但菲兰恩不是那么容易就会被说服的。“这样的使团在过去曾经失败过。我记得,爱莉达的使团也是由灰宗带队的。”

“是的,但爱莉达的使团有着根本的缺陷。”艾雯说。

“怎么说?”

“因为派遣使团的人本身就属于红宗。”艾雯一边说,一边夹开一颗核桃,“在转生真龙统治诸国的时代,却推举一名红宗成为玉座,我完全看不出这其中有任何逻辑可言。难道这不会让他和白塔之间产生嫌隙吗?”

菲兰恩反驳道:“但同样也有人会说,这个艰难的时刻正需要红宗发挥作用。因为红宗处置能够导引的男人最有经验。”

“‘处置’与‘对待’并不一样。”艾雯说,“绝不应该放纵转生真龙恣意妄为,但白塔从什么时候开始干起绑架的勾当?从什么时候开始以暴力逼迫他人俯首听命了?难道我们不是全世界最擅长谋略、做事最周密谨慎的组织吗?难道我们最引以为傲的手段不是引导人们做好他们该做的事情,并让他们以为这全都是出于他们自己的意志吗?我们以前有没有把君王锁在箱子里,又因为他们不肯屈服而毒打他们?光明在上,为什么我们现在要放弃自己一贯的精巧手腕,转而变成没脑子的强盗?”

菲兰恩挑了一粒核桃仁。另外两名白宗则稍显不安地对视了一眼。“你说得有道理。”宗派守护者终于承认了。

艾雯将核桃钳放到一旁。“兰德·亚瑟是个真真正正的好人,但他需要指导。而这正是最需要我们充分运用策略与智谋的时候。最重要的一点就是要让他信任两仪师,听取我们的建议。我们应该让他明白何为听取意见的智慧。而实际上,我们只让他看到,我们会像教训任性的孩子一样对待他。就算他真的那么任性,我们也不能让他以为我们会这样对他。但正因为我们的草率行动,他已经俘虏了一些两仪师,还允许他的殉道使约缚了她们。”

菲兰恩僵硬地坐直身子。“最好不要提到这种暴行。”

“这是怎么回事?”苔珊手掌捂在胸前,惊骇地问道。一些白宗仿佛从不会关心真实的世界里到底发生了什么。“菲兰恩,你知道吗?”

菲兰恩没有回答。

“我也……听说过这个谣言。”米雅丝说道,“如果这是真的,那我们必须对此采取行动。”
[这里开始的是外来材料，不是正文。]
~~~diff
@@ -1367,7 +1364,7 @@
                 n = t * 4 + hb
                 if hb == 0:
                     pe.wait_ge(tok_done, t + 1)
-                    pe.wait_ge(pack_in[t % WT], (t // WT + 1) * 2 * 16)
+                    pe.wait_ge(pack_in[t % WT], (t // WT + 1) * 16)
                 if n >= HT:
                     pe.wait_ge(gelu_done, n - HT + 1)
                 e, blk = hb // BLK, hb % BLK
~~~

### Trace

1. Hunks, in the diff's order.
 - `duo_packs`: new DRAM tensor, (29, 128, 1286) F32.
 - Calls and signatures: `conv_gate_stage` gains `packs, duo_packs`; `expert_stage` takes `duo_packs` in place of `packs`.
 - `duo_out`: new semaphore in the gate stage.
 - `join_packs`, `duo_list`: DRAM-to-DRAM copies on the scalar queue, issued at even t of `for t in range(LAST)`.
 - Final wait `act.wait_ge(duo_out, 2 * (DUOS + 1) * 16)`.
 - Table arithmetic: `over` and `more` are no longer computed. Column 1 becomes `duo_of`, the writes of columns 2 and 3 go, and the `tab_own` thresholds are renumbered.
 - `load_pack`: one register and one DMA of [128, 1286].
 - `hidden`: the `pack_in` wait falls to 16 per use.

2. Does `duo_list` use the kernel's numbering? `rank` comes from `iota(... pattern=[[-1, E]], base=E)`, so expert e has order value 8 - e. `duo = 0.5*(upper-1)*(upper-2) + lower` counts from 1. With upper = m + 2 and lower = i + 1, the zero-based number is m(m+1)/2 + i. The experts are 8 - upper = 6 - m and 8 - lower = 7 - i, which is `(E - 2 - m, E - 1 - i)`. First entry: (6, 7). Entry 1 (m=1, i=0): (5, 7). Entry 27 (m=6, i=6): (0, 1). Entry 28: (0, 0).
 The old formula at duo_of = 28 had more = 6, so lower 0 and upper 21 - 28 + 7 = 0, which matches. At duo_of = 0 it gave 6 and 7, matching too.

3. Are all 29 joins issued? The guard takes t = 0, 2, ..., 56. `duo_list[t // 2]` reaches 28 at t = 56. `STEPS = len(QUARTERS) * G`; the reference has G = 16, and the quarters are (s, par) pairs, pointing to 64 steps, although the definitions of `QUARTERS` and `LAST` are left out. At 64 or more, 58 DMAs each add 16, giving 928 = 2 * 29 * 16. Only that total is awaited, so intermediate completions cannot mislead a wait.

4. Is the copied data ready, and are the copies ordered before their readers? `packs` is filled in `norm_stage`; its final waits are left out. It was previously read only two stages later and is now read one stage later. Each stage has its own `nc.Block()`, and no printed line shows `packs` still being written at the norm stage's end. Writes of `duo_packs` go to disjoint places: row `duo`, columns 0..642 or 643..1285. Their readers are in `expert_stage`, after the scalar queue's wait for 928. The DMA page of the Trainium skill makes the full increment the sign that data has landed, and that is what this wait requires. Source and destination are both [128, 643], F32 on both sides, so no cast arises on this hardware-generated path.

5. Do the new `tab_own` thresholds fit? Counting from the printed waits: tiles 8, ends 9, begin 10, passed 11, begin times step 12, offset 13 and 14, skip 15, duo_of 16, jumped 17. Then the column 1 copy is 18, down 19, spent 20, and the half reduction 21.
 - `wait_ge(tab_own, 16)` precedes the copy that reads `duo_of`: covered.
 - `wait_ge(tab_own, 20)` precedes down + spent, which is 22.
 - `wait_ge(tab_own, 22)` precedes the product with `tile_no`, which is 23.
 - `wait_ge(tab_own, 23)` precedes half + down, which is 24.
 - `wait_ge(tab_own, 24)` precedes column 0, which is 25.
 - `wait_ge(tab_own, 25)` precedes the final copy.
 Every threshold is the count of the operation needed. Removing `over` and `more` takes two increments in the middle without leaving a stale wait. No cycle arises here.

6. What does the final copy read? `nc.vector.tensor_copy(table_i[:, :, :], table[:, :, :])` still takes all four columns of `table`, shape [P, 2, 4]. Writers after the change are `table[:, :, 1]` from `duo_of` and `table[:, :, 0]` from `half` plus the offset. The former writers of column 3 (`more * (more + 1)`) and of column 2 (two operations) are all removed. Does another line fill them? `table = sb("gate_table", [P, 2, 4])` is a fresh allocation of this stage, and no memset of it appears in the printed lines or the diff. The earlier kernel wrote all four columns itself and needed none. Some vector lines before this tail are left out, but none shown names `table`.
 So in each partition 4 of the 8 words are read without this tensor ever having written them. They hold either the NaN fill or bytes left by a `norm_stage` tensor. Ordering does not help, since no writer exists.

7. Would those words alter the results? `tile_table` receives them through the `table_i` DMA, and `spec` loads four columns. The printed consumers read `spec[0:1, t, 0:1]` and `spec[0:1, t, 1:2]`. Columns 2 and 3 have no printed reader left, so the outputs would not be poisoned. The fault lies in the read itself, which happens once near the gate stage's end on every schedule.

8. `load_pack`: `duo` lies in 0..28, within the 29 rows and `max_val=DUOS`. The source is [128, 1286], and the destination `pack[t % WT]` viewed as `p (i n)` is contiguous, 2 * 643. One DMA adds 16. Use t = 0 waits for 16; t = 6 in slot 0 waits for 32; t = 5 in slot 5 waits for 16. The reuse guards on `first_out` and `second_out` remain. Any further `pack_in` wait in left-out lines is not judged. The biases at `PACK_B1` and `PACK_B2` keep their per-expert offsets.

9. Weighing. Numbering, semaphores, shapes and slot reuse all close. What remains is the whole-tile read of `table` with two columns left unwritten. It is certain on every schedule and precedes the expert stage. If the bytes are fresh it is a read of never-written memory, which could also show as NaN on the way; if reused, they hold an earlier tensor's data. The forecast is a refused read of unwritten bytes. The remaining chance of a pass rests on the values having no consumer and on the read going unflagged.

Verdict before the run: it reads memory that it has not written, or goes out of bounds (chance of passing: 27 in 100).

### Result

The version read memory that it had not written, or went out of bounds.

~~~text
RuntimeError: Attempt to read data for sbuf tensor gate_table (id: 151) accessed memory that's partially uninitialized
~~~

“是的。”艾雯说,“不幸的是,我们现在还没办法把精力集中到亚瑟身上。”

“他是这个世界要解决的最大问题。”长脸的苔珊向前倾过身子,“我们必须先处理好他。”

“不,”艾雯说,“现在我们还有别的问题。”

米雅丝皱起眉。“最后战争已近在眼前,我不知道还有什么更重要的问题。”

艾雯摇摇头,“如果现在就去对付兰德,我们就会像一个农夫发愁自己的马车里没有装满粮食好拉到镇上去卖,却完全看不到车轴上已经出现了裂纹。如果现在就急着往车里装粮食,马车迟早会散架,到时候,我们的情况只会比现在更糟。”

“你所指的是什么?”苔珊问。

艾雯转头看着菲兰恩。

“我明白。”菲兰恩说,“你所指的是白塔的分裂。”

“裂开的石块能够成为一幢房屋的好基础吗?”艾雯问,“磨损的绳子能拉住受惊的马吗?以我们现在的状况,怎么还有可能控制好转生真龙?”

菲兰恩说:“那么,你还要坚称自己是玉座,让白塔继续分裂下去吗?你已经无法自圆其说了。”

“就算我放弃玉座之位,白塔能得到修复吗?”艾雯问。

“这样多少也会有些用处。”

艾雯挑起一侧眉弓。“那我们就假设,如果我放弃玉座的身份,我就能劝说叛逆姐妹们重返白塔,接受爱莉达的领导。”她将眉弓挑得更高,以表明自己对这种假设真正的看法。“那么白塔的裂痕真的可以愈合吗?”